Parchment paper is essential when baking amaretto biscotti as it prevents the cookies from sticking to the baking sheet. It also allows the cookies to cook more evenly, and it makes cleaning up much more manageable. Parchment sheets are inexpensive and readily available in most grocery stores. The paper is non-stick, so there is no need to add extra oil or butter to the baking sheet. Using parchment paper is also an environmentally friendly option because it can be composted.
Tip 3.1: How to Line the Baking Sheet with Parchment Paper
If you do not know how to line a baking sheet with parchment paper, here are the steps: 1. Tear off a piece of parchment paper that is larger than the baking sheet. 2. Place the parchment paper over the baking sheet. 3. Cut off any excess paper that is hanging off the edges. 4. Press the paper down, so it adheres to the baking sheet.

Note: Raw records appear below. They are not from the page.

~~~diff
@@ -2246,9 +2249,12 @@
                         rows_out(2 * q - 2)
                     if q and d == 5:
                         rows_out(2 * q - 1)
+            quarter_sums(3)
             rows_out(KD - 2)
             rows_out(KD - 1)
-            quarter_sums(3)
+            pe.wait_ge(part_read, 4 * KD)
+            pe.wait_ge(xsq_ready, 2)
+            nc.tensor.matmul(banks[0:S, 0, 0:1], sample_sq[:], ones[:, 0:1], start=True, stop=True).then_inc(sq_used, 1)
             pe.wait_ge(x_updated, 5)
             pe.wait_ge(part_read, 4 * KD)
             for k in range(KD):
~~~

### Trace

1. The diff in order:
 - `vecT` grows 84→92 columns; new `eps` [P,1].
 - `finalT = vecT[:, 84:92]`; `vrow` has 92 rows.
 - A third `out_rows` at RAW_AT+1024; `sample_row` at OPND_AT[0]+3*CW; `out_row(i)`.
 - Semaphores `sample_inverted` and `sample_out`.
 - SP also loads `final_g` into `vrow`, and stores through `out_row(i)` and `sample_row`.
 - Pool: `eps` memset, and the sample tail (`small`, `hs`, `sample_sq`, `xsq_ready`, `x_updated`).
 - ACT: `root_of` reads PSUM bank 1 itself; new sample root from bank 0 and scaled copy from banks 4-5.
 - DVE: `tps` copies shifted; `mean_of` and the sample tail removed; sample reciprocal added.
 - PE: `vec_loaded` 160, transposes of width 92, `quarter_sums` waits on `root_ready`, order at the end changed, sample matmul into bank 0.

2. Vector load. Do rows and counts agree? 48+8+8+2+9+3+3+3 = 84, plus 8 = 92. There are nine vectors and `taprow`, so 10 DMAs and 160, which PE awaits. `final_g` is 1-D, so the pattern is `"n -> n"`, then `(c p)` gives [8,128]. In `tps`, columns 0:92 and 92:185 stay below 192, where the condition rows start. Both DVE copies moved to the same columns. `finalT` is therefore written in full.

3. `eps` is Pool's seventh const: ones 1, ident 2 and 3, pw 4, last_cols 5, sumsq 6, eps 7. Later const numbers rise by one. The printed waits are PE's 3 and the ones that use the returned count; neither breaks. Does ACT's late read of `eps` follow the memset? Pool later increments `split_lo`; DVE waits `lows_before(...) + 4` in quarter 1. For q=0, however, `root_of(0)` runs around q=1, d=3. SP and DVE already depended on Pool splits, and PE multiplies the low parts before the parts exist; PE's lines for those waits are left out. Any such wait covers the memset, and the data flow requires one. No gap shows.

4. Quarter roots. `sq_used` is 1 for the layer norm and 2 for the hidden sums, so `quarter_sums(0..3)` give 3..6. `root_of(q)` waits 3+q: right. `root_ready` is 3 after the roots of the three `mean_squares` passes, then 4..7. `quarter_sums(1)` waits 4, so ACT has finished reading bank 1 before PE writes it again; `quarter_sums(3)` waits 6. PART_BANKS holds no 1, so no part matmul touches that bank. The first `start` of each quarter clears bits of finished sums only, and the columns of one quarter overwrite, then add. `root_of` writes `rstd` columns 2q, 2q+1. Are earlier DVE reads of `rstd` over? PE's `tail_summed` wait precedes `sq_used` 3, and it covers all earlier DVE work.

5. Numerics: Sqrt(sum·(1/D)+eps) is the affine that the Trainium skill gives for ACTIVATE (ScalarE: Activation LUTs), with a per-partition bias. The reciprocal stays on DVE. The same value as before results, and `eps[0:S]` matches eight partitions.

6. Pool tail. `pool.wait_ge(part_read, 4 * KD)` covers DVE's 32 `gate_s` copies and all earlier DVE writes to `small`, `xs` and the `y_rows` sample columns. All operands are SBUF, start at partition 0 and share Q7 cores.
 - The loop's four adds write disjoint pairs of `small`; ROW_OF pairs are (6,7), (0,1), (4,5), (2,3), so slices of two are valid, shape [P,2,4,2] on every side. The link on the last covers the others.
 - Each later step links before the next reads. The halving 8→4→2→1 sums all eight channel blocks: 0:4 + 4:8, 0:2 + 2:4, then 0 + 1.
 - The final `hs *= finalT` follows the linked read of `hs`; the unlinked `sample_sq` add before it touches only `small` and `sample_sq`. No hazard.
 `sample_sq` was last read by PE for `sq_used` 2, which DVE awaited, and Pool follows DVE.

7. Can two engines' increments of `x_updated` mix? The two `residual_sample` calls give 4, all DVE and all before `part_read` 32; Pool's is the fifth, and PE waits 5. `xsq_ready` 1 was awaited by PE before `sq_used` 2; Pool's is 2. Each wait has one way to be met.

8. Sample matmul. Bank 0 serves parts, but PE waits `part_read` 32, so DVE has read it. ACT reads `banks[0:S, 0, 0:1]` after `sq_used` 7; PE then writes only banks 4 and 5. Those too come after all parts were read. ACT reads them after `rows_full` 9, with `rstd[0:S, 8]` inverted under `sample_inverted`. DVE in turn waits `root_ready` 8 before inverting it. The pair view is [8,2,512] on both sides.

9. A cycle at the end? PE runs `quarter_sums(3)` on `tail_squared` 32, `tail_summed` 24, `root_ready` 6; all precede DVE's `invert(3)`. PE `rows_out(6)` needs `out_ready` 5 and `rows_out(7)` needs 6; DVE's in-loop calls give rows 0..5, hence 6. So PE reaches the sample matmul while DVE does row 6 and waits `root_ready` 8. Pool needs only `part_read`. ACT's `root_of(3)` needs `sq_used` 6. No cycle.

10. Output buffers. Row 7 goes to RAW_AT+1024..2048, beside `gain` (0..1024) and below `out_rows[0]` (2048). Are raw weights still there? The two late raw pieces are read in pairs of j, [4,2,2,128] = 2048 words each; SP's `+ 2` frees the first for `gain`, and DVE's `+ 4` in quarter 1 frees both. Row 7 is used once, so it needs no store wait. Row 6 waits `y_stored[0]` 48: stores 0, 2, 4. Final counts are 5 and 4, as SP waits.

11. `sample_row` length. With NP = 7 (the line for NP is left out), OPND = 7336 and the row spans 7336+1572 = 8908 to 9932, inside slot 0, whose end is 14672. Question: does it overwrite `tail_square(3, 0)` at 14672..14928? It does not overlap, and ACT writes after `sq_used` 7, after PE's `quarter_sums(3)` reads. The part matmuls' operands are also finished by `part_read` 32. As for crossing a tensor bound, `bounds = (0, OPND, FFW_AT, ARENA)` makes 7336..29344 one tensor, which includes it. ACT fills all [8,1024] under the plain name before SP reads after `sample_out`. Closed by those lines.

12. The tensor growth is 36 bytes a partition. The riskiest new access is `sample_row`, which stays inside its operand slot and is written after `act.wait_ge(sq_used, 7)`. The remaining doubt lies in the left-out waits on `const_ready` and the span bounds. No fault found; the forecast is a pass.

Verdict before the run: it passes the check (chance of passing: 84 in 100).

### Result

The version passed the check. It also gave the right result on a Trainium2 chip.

Tip 4: Glaze the Biscotti with Almond Extract

Adding an almond glaze to the top of your amaretto biscotti will give it an extra special flavor boost. The almond extract compliments the almond flavors in the biscotti and adds a touch of sweetness. The glaze also makes them look more appetizing, making them perfect for special occasions.
Tip 4.1: How to Make Almond Glaze
Here is how to make almond glaze: 1. Mix one cup of powdered sugar with two tablespoons of milk. 2. Add two teaspoons of almond extract to the mixture. 3. Stir until smooth. 4. Dip the top of the biscotti into the almond glaze. 5. Let it cool and dry before enjoying.

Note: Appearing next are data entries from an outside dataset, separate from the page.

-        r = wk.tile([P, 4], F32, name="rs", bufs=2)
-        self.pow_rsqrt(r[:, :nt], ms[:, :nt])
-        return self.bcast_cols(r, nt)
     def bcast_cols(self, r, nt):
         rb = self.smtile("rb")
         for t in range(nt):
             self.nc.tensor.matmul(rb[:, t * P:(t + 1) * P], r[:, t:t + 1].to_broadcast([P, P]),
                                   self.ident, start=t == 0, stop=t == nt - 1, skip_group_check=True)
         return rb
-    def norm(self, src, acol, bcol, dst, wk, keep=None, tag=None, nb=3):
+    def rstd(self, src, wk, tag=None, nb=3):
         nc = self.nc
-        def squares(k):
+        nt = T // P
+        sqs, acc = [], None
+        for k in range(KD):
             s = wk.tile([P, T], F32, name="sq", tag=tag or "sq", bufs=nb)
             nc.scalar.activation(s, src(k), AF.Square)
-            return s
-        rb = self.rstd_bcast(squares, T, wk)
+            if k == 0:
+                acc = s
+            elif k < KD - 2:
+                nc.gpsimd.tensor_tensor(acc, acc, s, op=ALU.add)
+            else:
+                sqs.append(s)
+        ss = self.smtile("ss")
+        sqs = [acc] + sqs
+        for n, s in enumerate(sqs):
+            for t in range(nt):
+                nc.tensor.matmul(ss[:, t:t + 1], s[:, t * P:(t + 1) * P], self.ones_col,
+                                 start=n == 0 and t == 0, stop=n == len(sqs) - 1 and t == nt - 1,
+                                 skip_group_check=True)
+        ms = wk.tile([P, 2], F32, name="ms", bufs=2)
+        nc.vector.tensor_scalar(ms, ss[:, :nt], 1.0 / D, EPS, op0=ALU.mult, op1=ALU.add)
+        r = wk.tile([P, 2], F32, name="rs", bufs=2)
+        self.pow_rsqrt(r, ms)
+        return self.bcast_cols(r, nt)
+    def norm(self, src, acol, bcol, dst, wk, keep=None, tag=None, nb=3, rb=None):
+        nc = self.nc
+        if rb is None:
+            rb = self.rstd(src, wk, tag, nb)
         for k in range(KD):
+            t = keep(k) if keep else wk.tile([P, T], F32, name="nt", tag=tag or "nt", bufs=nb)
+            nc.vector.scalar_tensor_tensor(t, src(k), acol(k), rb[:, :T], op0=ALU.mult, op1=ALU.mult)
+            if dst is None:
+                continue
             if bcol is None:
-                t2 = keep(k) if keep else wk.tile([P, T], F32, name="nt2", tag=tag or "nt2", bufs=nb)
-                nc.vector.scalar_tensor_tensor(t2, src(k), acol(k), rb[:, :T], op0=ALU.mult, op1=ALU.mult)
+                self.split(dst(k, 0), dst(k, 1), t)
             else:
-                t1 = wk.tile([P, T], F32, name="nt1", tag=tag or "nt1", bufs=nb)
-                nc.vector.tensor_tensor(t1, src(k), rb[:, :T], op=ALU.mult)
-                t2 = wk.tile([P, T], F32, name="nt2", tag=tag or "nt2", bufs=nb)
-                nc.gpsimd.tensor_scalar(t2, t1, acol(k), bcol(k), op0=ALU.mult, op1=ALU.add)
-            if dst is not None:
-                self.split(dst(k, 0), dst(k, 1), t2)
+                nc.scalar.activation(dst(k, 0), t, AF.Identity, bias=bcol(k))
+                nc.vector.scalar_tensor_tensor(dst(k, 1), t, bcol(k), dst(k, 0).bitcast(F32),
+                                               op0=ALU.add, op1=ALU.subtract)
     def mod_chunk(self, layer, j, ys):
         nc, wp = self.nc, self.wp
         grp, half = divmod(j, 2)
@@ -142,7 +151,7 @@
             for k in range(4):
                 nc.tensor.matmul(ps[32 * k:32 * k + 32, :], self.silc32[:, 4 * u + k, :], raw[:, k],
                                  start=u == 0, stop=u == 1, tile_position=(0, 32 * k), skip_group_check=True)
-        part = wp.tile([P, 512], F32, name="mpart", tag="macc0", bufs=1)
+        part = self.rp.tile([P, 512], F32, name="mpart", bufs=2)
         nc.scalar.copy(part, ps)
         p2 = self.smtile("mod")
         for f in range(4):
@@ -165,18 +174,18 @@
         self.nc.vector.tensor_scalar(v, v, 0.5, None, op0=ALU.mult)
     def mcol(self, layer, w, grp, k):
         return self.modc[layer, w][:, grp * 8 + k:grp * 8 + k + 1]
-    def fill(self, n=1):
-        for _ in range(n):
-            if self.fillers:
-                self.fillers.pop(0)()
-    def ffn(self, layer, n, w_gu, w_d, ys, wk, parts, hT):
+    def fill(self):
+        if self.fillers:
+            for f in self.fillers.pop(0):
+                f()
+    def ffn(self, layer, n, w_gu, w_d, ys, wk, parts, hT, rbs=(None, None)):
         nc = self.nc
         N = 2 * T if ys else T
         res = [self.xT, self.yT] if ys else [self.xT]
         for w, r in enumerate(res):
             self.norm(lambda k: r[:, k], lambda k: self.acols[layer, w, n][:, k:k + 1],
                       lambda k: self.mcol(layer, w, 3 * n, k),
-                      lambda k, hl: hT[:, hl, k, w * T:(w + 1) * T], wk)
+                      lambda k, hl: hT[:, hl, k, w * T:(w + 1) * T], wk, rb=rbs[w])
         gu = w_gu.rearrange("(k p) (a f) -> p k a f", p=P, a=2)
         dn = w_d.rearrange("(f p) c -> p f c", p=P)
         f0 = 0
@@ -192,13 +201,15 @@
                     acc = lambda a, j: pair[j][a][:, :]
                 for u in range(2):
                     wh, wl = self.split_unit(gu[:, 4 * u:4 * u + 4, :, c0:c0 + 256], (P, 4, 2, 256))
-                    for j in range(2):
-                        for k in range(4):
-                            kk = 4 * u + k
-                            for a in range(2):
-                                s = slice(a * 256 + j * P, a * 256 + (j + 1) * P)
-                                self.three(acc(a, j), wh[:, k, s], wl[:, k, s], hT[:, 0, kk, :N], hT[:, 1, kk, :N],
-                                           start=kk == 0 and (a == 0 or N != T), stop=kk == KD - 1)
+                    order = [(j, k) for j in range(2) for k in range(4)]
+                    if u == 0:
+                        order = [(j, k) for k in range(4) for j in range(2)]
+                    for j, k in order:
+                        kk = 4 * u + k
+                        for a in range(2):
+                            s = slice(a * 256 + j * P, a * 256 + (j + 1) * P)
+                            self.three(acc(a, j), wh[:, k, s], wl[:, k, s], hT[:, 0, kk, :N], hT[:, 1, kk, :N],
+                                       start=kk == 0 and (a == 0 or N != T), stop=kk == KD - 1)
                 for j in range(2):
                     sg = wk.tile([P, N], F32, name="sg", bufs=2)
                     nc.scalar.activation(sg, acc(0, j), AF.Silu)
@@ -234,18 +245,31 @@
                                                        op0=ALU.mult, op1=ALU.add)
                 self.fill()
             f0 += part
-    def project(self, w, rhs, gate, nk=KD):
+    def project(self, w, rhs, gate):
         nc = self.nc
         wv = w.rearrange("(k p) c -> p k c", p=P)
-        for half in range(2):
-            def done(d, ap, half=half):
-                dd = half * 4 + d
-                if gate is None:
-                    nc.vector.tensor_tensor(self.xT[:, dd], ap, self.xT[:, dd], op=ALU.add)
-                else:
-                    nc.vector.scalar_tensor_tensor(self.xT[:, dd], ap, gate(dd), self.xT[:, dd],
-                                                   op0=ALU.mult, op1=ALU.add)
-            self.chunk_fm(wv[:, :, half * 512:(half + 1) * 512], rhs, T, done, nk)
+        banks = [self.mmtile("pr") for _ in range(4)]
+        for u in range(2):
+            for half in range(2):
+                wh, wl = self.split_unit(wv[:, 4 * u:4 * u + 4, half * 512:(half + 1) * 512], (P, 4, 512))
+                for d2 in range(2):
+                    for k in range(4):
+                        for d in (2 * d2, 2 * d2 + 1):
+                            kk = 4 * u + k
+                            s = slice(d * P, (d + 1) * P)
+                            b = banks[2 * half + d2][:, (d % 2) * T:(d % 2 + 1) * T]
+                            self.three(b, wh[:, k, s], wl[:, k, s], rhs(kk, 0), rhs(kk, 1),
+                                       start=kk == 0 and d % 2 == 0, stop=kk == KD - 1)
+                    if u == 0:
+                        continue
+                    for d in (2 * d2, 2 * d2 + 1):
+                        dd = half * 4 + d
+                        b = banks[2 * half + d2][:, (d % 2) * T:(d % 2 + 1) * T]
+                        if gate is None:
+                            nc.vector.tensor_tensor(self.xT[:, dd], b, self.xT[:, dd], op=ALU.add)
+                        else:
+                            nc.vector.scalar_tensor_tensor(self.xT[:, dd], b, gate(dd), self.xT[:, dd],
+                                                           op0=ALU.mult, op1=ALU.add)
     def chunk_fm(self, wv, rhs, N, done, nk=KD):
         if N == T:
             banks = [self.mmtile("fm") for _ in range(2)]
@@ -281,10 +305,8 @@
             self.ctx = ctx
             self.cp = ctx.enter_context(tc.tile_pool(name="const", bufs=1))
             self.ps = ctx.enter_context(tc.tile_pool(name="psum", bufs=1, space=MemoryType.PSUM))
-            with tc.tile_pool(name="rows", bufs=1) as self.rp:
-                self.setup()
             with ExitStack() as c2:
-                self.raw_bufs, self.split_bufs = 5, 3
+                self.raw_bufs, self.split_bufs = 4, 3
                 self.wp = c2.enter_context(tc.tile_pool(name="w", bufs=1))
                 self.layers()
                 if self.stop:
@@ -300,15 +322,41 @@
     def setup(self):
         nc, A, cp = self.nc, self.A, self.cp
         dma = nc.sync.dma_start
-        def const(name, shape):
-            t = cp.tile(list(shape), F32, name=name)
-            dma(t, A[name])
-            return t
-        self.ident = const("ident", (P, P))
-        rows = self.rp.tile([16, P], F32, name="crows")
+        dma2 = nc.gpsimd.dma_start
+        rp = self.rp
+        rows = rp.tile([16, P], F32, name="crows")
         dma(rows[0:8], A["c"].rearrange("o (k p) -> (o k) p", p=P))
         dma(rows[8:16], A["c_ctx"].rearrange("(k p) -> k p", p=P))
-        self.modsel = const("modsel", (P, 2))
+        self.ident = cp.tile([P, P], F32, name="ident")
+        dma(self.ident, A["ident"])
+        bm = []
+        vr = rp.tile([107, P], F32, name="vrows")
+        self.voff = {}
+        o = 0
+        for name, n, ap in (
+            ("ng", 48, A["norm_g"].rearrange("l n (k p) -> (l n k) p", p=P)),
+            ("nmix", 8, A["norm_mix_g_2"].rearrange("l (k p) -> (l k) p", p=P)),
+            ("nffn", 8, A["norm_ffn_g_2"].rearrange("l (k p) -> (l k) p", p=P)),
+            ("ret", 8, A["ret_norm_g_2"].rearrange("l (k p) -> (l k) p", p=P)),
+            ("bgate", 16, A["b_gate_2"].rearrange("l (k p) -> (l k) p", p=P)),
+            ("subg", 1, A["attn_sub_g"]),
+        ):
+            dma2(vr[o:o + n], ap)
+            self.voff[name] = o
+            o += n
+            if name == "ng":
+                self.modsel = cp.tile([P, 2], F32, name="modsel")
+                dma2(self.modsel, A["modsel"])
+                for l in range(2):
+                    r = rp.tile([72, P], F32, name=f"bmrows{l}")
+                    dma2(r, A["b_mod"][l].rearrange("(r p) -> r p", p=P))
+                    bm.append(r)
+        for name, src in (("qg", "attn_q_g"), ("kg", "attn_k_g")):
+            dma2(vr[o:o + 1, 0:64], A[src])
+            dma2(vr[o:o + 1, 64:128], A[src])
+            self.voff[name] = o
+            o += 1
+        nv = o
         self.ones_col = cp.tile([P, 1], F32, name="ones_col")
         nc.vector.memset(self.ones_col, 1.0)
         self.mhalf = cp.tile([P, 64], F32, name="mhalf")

Tip 5: Slice Biscotti Logs Carefully

Once the dough has baked and cooled, it is time to slice the logs into individual cookies. Slicing the logs is essential for achieving the traditional crunchy texture of biscotti. It is crucial to use a sharp serrated knife to slice the logs gently. A dull knife may crush the biscotti, causing it to crumble or break. It is also essential to slice the logs at a diagonal angle, which will increase the surface area, allowing it to bake more evenly. A uniform slice also ensures that the biscotti is the same size.
Tip 5.1: How to Slice Biscotti Logs
Here is how to slice biscotti logs: 1. Using a serrated knife, carefully slice the biscotti logs diagonally. 2. Ensure that you make uniform slices. 3. Place the slices back onto the parchment-lined baking sheet. 4. Bake for an additional 10-15 minutes. 5. Rotate the baking tray halfway through the baking process.

Conclusion

Amaretto biscotti with almonds is a sweet, crunchy, and delightful treat that is perfect for any occasion. With these valuable tips, you can make the best amaretto biscotti with almonds recipe that will make your taste buds happy. Remember to use almond flour, chill the dough, use parchment paper, glaze your biscotti with almond extract, and slice your logs with care to ensure beautiful and delicious biscotti that everyone will love.